Comparing Lobbying Regulations

Comparing lobbying regulations around the world

Marie Lintzer

How do countries compare with regulating lobbying? What are the best practices? Are there any lessons learned from the existing mechanisms? These are the types of questions the French High Authority for transparency in public life addresses in its recent publication on lobbying.

The study covers 41 jurisdictions, including all European Union Members States along with such countries as Canada, Chile and the United States, local initiatives such as the one implemented in Catalonia, and the mechanism provided for by European institutions.

Trust in institutions requires information on the ways in which public decisions are made. Transparency of interactions between lobbyists and public officials is therefore crucial in ensuring public integrity in the normative process.

Designed to highlight the transparency practices that exist at European and global level, the study takes the form of an interactive table.
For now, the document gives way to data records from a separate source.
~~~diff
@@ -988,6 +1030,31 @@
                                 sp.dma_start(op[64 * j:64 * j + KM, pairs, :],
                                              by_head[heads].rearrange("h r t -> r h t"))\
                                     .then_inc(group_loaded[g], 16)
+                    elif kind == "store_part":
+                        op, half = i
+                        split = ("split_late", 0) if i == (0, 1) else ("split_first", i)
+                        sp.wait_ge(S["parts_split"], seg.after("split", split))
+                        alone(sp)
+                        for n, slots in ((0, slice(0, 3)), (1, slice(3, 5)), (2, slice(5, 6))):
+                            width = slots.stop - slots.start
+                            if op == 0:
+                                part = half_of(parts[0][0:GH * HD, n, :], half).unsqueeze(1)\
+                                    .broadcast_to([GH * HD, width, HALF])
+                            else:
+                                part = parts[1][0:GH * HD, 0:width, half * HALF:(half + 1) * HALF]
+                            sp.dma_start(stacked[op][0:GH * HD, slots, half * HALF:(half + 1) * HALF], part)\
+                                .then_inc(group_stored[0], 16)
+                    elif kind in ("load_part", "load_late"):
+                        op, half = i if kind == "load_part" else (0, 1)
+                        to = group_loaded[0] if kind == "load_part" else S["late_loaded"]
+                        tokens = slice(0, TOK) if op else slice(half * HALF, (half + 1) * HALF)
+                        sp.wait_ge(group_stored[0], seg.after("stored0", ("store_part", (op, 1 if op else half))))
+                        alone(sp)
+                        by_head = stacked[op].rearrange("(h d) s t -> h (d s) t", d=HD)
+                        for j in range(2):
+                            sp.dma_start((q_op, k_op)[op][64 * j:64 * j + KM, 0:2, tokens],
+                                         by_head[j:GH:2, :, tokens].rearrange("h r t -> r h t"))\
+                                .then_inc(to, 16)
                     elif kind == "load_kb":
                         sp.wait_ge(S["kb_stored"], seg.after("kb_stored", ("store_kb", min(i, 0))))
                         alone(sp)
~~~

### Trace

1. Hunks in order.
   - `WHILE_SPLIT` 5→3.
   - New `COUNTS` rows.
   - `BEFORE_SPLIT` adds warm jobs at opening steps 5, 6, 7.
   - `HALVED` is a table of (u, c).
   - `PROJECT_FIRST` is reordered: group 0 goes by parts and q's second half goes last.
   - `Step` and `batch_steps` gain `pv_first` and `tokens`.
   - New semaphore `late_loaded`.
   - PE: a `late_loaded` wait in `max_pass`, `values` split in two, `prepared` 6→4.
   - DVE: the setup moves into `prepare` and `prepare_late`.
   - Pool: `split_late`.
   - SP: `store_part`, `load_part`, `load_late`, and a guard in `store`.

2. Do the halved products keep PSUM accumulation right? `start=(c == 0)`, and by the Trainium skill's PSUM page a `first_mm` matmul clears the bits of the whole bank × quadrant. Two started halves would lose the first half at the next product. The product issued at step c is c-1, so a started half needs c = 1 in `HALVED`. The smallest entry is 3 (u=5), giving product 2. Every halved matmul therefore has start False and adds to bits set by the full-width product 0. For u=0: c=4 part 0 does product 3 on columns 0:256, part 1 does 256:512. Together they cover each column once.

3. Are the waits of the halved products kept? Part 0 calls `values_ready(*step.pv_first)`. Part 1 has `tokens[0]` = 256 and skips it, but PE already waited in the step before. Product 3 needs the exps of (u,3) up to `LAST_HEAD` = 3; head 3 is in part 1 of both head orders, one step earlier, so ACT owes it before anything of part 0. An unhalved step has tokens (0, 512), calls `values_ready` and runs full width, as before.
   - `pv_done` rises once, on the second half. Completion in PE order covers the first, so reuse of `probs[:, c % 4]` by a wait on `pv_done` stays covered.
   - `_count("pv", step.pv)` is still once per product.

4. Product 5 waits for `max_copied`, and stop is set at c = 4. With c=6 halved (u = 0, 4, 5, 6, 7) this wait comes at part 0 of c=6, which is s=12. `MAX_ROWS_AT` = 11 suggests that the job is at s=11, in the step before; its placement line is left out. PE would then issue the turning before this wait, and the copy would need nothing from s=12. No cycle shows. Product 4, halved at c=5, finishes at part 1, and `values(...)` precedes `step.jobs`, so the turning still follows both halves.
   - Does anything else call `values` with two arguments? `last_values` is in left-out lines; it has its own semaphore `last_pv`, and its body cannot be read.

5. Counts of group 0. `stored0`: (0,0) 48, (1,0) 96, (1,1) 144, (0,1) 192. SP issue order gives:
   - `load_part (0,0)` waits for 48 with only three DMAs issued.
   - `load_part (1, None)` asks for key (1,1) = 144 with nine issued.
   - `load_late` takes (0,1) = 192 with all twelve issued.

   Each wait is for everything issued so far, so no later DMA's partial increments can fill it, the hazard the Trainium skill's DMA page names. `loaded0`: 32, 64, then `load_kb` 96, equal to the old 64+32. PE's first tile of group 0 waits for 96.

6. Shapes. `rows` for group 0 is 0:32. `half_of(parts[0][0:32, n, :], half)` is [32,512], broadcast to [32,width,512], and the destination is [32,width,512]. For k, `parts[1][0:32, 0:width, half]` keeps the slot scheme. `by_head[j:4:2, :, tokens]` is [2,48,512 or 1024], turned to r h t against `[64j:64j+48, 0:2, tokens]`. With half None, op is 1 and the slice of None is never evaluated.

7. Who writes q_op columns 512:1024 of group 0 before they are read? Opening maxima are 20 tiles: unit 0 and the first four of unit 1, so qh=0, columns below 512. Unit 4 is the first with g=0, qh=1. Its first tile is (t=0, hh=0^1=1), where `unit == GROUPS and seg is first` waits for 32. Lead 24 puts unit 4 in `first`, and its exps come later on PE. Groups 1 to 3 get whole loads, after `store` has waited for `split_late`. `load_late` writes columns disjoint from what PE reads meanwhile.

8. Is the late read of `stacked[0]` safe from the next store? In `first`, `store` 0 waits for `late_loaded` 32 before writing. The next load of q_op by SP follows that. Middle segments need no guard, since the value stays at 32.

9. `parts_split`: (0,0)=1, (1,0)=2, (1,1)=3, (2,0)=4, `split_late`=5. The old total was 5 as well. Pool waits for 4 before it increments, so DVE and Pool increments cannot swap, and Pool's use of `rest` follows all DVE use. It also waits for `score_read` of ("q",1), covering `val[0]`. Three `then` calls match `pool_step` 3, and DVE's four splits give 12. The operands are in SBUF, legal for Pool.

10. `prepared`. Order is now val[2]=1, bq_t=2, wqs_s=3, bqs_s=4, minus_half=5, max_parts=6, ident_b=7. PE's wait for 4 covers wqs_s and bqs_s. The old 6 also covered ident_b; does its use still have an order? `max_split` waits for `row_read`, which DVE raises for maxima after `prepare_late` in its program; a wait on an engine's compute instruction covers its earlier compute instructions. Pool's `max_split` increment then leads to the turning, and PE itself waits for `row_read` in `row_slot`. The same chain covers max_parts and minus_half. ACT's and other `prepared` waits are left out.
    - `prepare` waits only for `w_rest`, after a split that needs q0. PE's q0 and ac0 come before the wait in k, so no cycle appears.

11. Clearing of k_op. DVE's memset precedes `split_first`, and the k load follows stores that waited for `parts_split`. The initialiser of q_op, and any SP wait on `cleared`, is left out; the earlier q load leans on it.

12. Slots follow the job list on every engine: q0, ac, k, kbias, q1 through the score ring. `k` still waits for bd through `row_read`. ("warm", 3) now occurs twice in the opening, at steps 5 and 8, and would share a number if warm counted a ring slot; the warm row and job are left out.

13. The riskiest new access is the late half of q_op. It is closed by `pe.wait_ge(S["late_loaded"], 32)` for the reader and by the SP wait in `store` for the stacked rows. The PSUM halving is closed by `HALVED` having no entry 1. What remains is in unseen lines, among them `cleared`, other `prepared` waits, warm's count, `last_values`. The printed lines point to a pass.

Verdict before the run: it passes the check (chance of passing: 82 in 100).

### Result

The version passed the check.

It includes information on the various laws, regulations and codes of conduct implemented in the selected jurisdictions to ensure oversight of lobbying activities, as well as on the institutions responsible for applying these rules.
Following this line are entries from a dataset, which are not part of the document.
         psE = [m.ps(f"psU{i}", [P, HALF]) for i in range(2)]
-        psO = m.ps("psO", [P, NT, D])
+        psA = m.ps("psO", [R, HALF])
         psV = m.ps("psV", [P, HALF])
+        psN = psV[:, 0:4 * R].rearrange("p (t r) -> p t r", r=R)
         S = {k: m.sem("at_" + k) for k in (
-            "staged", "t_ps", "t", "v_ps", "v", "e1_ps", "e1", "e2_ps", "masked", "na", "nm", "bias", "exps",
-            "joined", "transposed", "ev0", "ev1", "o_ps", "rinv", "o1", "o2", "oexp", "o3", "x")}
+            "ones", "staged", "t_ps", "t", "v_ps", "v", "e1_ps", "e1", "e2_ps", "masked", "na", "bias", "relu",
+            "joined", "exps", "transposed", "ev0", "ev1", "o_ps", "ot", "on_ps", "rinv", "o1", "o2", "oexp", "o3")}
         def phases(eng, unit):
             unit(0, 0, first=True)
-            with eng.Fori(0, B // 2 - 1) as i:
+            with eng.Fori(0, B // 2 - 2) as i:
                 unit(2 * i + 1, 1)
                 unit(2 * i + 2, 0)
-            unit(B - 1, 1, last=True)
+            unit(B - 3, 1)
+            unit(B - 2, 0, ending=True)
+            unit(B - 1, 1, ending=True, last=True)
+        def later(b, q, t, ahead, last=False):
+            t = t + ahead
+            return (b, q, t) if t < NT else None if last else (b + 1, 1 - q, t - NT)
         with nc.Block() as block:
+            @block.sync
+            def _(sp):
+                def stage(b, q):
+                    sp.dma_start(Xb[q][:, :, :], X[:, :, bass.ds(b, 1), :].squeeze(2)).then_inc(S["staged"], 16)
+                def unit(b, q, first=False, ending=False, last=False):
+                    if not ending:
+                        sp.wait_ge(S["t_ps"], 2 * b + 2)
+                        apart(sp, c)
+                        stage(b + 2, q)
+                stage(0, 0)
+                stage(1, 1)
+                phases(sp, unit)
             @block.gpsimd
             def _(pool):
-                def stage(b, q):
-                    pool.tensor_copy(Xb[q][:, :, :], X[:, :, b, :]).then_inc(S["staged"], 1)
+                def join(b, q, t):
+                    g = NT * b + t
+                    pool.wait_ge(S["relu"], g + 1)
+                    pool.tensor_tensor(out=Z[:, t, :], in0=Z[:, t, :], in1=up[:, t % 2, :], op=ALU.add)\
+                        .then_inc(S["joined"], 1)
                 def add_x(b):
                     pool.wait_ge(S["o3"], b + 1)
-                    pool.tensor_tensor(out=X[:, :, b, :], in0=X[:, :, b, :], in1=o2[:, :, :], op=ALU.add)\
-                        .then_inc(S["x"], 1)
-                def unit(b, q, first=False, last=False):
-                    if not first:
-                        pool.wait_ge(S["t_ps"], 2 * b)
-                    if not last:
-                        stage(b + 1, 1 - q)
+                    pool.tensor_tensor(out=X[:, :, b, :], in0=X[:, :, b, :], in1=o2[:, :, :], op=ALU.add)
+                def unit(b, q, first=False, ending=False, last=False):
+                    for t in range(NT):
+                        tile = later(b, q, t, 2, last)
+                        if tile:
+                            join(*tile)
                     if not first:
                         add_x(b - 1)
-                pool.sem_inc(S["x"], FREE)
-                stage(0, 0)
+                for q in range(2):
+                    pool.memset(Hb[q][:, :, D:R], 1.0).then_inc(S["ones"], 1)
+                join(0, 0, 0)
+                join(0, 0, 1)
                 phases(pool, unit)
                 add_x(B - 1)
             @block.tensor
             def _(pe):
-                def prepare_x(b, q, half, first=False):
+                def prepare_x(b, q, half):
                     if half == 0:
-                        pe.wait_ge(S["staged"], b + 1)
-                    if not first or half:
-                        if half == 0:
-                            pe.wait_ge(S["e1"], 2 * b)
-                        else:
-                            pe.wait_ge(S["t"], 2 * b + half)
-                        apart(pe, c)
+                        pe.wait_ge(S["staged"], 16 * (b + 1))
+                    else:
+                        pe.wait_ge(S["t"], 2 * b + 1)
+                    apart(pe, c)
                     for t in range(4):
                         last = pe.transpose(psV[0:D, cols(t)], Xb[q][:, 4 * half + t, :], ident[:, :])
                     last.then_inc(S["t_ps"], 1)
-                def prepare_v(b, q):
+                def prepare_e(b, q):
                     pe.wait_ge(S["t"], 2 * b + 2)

Compiling data provided in reports issued by the Group of States against Corruption (GRECO), the Organisation for Economic Cooperation and Development (OECD), the European Parliament and Transparency International as well as in research articles, legislative texts and online resources in each country, this document enables better understanding of the diversity of definitions of lobbying, the types of public officials concerned, and the means of control provided for by the various jurisdictions.

Analyses are based on a number of criteria that are essential to effective oversight of lobbying, ensuring safeguarded performance of lobbying activities targeting public decision-makers:


  • The existence of a law on lobbying;

  • The obligation incumbent upon lobbyists to be registered in a register, categories of lobbyists required to register, and the register’s accessibility;

  • The public officials concerned by lobbying activities and their obligations;

  • The information that lobbyists have to declare and how often it has to be updated;

  • The ethical commitments to which interest representatives are subject;

  • The sanctions regime applicable to lobbyists that disregard their obligations; and

  • The means of control and investigation allocated to the entity responsible for ensuring that lobbyists comply with their declarative and ethical obligations.

About the author

Marie Lintzer is the Head of international partnerships at the High Authority for transparency in public life, which aims at promoting the integrity and exemplarity of public officials and manages the lobbying transparency registry in France. She is an anti-corruption and public sector transparency expert with more than ten years of international experience. She worked on governance issues in the oil, gas and mining sector, first in London for the consulting firm Resource Consulting Services, then in New York for the Natural Resource Governance Institute, formerly part of the Open Society Foundations. Marie graduated in law from the University of Paris II and Oxford, and in public management form the London School of Economics.